Оди по-детски хихикнула.

Лишь спустя пятнадцать минут мы определились с заказом. Стейки, десерт – указали официанту на то, что не требовало пояснений.

– Франция, с долгим послевкусием и средней кислотностью, сэр? – наклонился парень ко мне. Я резко пожалел, что назначил встречу в своем излюбленном месте. Одиллия с интересом отслеживала мои колебания.

– Мне полусладкое красное, – сказала она.

– Предложите нам что-нибудь из Бордо восьми-пятнадцати лет выдержки.

– Шато де Л’Этерините подойдет?

Одновременно мы кивнули. Официант удалился. Глубоко вздохнув и откашлявшись, я решил перейти к делу.

– Послушай, я не просто так позвал тебя сюда.

Одиллия придвинулась ближе, сложив у подбородка ладони в замок. Глаза резко увеличились, как у олененка, наполнились какой-то ранимой простотой, чем-то детским.

– Твой роман – это смелая, откровенная история взросления. Без прикрас, попыток снизить градус при упоминании острых тем. Ты пишешь ярко, хорошо. Ничего лишнего, и образы в голове дадут фору голливудским блокбастерам…

– Правда?

Я не сдержал улыбки на ее радостный вздох. В этом все авторы одинаковые. Стоит заговорить об их романе, теряется вся спесь и просыпается настороженный придирчивый ребенок.

– Да, ты пишешь кинематографично, рынок такое любит…

– Меня вдохновлял в свое время Уолтер Тевис. Наверное, только «Ход королевы» из всех книг за жизнь я прочла дважды.

– Свое время – это какое, девочка? Сколько тебе, двадцать один?

Она смешно надулась, выпучив глаза, как бы говоря, что со мной все понятно, и я, как все.

Ставлю на человека клеймо лишь по возрасту.

– Ладно, не обижайся. Мысли у тебя проскальзывают очень даже зрелые. Особенно в наш прошлый разговор…

– Да прости, – спохватилась Одиллия. Взмахнула рукой, словно отбросив манеры светской дивы, разом вернув себе образ рок-звезды. – Я не планировала вести с тобой так нагло. Как-то вышло само…

– О, я понимаю. Я тоже не планировал болтать с тобой весь час.

И не планировал так же поболтать все время и сегодня.

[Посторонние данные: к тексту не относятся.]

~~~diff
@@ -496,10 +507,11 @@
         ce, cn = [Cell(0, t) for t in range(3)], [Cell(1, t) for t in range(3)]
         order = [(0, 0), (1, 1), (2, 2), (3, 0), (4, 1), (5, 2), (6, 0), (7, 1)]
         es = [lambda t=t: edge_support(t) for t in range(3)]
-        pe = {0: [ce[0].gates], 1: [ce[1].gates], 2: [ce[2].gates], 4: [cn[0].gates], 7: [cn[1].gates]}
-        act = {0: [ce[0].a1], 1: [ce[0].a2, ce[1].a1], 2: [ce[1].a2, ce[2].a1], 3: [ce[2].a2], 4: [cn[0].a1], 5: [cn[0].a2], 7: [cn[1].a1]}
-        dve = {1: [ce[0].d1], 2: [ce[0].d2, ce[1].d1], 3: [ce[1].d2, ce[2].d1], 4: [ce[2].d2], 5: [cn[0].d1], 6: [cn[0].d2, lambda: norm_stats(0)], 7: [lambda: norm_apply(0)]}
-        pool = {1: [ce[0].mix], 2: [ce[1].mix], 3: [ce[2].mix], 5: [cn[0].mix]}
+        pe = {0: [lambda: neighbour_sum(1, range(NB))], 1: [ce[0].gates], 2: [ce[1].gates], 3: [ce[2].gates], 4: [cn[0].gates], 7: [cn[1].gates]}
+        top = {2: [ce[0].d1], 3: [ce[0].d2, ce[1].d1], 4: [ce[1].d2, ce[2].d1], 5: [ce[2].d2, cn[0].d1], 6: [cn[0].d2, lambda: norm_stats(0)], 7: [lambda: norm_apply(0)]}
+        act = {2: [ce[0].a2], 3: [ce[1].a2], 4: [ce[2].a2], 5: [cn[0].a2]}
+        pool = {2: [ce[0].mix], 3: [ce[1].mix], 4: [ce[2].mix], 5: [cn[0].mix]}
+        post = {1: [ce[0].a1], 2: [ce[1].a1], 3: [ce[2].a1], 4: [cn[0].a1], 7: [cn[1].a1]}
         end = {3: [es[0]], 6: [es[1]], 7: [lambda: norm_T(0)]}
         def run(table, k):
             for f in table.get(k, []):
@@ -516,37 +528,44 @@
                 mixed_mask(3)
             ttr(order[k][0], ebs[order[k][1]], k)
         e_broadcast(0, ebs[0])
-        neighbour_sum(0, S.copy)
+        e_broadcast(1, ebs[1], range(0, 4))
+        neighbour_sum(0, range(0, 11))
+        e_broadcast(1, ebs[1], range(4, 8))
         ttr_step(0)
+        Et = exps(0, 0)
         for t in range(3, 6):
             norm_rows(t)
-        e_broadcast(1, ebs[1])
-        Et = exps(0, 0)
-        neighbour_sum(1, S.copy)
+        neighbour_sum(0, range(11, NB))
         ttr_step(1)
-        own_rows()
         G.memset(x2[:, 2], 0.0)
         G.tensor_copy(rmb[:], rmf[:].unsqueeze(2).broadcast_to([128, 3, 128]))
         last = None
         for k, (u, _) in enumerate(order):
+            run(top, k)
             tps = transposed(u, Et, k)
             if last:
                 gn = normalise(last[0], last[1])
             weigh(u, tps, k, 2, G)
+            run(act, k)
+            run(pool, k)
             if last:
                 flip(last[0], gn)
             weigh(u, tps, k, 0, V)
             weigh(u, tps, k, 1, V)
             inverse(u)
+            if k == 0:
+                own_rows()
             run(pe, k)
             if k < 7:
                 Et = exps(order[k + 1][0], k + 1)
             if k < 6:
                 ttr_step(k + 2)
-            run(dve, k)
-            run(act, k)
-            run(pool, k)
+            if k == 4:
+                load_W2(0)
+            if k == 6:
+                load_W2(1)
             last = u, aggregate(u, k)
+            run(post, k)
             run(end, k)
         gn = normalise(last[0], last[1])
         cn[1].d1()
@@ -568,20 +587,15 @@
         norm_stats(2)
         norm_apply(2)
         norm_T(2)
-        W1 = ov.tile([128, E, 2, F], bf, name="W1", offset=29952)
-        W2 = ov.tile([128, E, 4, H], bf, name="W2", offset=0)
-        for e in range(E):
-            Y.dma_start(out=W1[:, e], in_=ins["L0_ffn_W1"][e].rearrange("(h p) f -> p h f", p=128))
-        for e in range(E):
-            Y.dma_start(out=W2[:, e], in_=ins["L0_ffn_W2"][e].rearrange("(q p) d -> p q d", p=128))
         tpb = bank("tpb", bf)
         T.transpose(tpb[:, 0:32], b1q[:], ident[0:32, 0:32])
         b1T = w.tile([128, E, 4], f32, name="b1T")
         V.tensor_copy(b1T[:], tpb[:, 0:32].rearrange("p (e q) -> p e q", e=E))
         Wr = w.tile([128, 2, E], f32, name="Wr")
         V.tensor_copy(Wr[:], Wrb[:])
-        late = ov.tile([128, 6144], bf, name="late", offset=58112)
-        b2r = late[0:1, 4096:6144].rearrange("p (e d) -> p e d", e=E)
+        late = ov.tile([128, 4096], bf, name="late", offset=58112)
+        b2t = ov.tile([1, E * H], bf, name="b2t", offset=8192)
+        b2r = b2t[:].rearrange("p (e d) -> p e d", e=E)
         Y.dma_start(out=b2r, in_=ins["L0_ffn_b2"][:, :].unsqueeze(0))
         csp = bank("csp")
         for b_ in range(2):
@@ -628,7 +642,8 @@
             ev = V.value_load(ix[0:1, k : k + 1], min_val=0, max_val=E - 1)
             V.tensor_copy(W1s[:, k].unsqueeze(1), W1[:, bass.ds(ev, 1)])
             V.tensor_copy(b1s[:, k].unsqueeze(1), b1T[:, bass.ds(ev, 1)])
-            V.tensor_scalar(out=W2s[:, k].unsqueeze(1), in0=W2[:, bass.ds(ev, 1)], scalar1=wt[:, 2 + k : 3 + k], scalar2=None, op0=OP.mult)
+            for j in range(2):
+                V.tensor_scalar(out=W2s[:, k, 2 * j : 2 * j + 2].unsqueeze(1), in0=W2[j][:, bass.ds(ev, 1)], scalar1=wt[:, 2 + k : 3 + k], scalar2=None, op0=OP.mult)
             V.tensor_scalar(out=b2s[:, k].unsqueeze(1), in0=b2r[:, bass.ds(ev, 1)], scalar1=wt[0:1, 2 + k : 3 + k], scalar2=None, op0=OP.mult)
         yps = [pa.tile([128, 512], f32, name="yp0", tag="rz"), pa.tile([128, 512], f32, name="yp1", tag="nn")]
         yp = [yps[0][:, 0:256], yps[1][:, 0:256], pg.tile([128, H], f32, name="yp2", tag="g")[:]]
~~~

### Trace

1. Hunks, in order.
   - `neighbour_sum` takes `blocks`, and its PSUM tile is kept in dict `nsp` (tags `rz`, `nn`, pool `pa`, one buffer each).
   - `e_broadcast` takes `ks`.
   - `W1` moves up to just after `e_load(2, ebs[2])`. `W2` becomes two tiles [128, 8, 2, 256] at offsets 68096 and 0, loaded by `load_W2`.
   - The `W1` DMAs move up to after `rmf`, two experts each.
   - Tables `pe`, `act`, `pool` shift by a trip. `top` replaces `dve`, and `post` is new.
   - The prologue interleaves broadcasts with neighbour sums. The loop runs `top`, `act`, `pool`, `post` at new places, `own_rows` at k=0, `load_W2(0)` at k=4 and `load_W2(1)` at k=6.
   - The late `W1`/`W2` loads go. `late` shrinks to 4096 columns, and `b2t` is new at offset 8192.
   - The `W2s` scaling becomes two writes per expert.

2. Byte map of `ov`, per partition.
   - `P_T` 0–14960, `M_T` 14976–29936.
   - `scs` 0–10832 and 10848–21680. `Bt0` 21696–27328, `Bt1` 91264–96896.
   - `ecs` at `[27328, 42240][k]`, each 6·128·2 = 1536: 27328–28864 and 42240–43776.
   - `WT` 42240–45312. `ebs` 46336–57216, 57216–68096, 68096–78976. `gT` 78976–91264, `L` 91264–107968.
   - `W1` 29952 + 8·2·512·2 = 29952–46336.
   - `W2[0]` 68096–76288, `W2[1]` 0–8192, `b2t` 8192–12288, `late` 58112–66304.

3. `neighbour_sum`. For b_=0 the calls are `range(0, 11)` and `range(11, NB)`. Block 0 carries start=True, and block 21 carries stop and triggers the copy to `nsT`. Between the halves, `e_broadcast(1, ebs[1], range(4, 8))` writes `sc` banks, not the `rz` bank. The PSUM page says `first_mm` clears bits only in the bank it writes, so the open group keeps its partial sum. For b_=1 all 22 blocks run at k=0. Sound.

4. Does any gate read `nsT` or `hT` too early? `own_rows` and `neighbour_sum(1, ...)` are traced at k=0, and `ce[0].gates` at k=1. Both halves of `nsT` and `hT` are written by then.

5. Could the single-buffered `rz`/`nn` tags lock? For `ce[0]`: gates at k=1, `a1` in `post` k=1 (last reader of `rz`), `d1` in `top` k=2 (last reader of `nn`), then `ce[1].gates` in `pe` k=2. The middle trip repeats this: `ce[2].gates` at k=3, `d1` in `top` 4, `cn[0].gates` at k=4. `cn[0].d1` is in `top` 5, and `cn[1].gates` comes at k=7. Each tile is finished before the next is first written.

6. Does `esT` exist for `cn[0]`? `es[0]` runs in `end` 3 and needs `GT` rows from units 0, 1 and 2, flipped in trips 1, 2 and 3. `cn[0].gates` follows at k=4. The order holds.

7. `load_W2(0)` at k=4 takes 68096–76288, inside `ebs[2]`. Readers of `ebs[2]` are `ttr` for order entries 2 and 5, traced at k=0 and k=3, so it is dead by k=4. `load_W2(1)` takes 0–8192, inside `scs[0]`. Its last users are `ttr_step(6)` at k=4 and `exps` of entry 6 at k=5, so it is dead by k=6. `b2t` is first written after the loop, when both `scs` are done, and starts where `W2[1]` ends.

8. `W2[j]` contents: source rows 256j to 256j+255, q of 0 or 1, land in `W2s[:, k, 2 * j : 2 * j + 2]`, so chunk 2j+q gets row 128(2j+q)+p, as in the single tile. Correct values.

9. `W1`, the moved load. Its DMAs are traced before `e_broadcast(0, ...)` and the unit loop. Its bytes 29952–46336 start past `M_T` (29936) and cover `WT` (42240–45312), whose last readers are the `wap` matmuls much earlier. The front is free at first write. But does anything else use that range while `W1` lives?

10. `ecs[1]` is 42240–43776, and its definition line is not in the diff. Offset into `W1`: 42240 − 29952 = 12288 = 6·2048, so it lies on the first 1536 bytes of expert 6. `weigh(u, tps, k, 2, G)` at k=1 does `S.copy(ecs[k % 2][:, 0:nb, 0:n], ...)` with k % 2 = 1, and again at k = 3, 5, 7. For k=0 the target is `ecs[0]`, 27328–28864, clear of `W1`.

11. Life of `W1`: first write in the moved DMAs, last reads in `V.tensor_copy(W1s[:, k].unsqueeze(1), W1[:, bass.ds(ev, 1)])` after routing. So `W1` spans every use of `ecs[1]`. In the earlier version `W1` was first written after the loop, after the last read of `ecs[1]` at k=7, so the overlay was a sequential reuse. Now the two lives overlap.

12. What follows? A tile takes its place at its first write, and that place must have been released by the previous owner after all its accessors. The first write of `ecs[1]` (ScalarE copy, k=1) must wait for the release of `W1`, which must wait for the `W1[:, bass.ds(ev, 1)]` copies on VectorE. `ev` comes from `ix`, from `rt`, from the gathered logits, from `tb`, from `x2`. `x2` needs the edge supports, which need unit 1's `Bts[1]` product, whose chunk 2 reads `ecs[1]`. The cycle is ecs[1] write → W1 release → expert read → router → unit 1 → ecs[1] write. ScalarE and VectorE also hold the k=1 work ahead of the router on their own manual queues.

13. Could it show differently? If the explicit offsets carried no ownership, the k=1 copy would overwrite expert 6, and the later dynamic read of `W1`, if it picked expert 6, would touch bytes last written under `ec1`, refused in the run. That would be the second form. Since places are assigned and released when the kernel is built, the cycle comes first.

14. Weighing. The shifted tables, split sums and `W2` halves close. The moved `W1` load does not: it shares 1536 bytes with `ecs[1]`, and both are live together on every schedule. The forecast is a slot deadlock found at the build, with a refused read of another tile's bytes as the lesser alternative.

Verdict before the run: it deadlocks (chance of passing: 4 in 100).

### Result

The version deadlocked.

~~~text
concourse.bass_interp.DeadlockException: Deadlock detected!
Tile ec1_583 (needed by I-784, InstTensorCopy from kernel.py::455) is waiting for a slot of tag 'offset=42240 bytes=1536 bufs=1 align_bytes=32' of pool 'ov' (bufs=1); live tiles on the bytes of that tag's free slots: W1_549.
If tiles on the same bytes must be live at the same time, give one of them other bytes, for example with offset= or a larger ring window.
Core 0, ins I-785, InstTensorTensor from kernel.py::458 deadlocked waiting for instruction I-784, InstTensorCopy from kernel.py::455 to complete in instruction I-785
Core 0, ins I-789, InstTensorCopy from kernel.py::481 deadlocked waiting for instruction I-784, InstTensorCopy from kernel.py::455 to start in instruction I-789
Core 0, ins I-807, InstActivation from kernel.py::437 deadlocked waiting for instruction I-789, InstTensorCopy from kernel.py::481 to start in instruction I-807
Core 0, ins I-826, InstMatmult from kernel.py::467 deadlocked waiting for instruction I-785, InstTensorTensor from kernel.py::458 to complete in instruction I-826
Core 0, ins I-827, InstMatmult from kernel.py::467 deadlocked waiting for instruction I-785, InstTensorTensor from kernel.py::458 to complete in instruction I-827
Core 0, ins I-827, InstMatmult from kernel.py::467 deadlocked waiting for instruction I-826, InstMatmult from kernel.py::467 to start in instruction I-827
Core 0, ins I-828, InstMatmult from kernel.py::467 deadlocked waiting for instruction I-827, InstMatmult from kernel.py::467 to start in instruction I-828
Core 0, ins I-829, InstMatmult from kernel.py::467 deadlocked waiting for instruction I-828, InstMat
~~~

– Да, вышло странно. На меня так все оборачивались, когда я выходила из центра. Один парнишка даже решил подойти. Спросил, по какому вопросу я посещала тебя.

Внутри неприятно зажгло.

– И что ты ответила?

Она хихикнула, не успев договорить. Официант решил продемонстрировать нам все грани своего виртуозного владения бутылкой. Обычно краткий отзвук вылетевшей пробки, мерное течение вина успокаивало меня, напоминало о детстве в Италии. Там официанты больше, чем посыльные за едой. В чем-то их задачу можно приравнять к искусству гейши. Но сейчас пируэты бордовых струй лишь раздражали. Они мешали говорить Оди.

– Приятного вечера, – томно произнес парень.

Мы с Одиллией, не сговариваясь посмотрели ему вслед. Потом друг на друга.

– За встречу, Тео, – подняла она бокал.

Кивнув, я с улыбкой обхватил стеклянную ножку. Ненавязчивый звон окатил вибрацией воздух. Одиллия усмехнулась, я смотрел на нее. Стало интересно, что из ее эмоций фальшь – вездесущая ухмылка, испытующий взгляд или детское смущение и нежные окончания в конце предложений.

– Так что ты ответила парню на вопрос? – внезапно вспомнил я о прошлой теме.